=== Work instructions ===
The first line of the data below and every line after it, through the one with "xqT = [bwd[:, 0, i", must be transcribed without change.

=== Information ===
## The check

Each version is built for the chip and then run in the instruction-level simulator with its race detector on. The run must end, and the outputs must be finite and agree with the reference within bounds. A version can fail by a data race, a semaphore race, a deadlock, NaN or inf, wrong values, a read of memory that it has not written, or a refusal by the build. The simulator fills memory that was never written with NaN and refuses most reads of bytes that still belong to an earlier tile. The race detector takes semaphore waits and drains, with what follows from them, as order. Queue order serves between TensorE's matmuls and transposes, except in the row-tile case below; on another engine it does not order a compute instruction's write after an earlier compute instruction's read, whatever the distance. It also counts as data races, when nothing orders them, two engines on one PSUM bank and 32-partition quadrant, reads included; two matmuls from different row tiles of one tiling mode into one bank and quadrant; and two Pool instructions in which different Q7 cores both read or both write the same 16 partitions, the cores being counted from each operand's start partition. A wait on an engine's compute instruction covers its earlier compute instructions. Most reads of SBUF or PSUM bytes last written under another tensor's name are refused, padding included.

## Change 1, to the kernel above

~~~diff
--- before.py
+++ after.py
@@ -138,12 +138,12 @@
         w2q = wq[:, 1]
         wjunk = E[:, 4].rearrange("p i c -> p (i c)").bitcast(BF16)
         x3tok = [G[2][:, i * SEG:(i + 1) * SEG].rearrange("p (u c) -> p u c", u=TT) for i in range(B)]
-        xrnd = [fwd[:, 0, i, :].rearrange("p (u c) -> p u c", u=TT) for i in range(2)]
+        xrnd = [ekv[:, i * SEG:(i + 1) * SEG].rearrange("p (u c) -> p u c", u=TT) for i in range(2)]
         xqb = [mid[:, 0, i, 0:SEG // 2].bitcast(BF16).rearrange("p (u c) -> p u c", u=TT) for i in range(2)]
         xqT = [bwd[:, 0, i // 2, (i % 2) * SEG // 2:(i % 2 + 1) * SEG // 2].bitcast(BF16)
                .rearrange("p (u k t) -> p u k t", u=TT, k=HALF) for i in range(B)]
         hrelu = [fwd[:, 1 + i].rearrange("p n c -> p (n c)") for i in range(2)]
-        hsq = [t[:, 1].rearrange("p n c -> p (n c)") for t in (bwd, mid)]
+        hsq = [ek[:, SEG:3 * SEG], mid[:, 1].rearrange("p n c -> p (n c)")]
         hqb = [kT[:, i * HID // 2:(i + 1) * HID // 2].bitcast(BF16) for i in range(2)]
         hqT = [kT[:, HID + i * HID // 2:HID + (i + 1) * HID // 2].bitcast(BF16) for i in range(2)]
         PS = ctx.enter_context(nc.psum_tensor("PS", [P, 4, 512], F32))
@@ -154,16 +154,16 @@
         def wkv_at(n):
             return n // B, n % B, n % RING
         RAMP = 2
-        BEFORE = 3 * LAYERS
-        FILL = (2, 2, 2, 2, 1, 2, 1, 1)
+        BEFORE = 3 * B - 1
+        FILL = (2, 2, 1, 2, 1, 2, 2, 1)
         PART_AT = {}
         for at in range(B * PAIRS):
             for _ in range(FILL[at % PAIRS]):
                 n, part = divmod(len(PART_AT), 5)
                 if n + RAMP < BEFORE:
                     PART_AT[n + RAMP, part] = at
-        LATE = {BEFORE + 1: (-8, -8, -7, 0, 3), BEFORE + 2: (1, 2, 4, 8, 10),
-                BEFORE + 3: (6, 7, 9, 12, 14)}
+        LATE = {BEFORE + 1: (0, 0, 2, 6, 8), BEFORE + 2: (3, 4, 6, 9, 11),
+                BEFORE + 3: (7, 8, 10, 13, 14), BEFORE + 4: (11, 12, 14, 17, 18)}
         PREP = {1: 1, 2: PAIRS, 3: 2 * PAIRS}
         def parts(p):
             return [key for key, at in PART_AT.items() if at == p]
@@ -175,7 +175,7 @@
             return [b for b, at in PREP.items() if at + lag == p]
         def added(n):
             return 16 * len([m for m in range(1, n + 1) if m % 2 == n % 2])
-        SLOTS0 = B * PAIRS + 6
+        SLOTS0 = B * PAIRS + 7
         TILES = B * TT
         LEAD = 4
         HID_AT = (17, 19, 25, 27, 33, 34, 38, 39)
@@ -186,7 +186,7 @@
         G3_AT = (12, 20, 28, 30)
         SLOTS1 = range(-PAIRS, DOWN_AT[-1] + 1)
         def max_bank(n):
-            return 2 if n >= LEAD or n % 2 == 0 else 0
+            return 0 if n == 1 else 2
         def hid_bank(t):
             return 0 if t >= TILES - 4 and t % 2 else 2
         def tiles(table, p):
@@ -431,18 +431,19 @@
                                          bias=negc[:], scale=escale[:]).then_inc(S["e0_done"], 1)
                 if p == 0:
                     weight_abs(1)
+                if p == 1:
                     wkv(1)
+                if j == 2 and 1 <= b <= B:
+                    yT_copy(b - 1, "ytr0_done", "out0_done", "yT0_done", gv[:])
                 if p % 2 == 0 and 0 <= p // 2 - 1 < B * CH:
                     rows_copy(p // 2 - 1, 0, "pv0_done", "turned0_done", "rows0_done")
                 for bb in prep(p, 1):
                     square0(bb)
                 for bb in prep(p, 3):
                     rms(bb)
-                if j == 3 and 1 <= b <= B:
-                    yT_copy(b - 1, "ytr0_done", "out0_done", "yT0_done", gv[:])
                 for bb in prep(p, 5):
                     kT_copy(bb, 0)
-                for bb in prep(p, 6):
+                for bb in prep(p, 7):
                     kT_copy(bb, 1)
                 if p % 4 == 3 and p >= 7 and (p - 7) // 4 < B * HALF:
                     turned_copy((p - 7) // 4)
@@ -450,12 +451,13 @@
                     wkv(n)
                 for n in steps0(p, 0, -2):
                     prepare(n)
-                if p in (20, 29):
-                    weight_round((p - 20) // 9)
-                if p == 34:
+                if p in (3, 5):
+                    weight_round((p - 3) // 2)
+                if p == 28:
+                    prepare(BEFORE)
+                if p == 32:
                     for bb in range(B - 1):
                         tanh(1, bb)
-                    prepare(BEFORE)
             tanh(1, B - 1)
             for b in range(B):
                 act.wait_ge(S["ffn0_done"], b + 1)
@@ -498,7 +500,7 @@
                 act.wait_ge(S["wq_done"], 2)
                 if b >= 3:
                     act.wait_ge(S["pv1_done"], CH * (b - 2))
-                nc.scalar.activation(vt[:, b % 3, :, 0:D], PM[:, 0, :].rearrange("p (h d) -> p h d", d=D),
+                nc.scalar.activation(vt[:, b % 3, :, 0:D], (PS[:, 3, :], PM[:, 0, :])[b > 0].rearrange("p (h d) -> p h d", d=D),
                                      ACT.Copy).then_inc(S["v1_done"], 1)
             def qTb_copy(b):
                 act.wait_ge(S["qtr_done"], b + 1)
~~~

=== Solution for this task ===
## The check

Each version is built for the chip and then run in the instruction-level simulator with its race detector on. The run must end, and the outputs must be finite and agree with the reference within bounds. A version can fail by a data race, a semaphore race, a deadlock, NaN or inf, wrong values, a read of memory that it has not written, or a refusal by the build. The simulator fills memory that was never written with NaN and refuses most reads of bytes that still belong to an earlier tile. The race detector takes semaphore waits and drains, with what follows from them, as order. Queue order serves between TensorE's matmuls and transposes, except in the row-tile case below; on another engine it does not order a compute instruction's write after an earlier compute instruction's read, whatever the distance. It also counts as data races, when nothing orders them, two engines on one PSUM bank and 32-partition quadrant, reads included; two matmuls from different row tiles of one tiling mode into one bank and quadrant; and two Pool instructions in which different Q7 cores both read or both write the same 16 partitions, the cores being counted from each operand's start partition. A wait on an engine's compute instruction covers its earlier compute instructions. Most reads of SBUF or PSUM bytes last written under another tensor's name are refused, padding included.

## Change 1, to the kernel above

~~~diff
--- before.py
+++ after.py
@@ -138,12 +138,12 @@
         w2q = wq[:, 1]
         wjunk = E[:, 4].rearrange("p i c -> p (i c)").bitcast(BF16)
         x3tok = [G[2][:, i * SEG:(i + 1) * SEG].rearrange("p (u c) -> p u c", u=TT) for i in range(B)]
-        xrnd = [fwd[:, 0, i, :].rearrange("p (u c) -> p u c", u=TT) for i in range(2)]
+        xrnd = [ekv[:, i * SEG:(i + 1) * SEG].rearrange("p (u c) -> p u c", u=TT) for i in range(2)]
         xqb = [mid[:, 0, i, 0:SEG // 2].bitcast(BF16).rearrange("p (u c) -> p u c", u=TT) for i in range(2)]
         xqT = [bwd[:, 0, i // 2, (i % 2) * SEG // 2:(i % 2 + 1) * SEG // 2].bitcast(BF16)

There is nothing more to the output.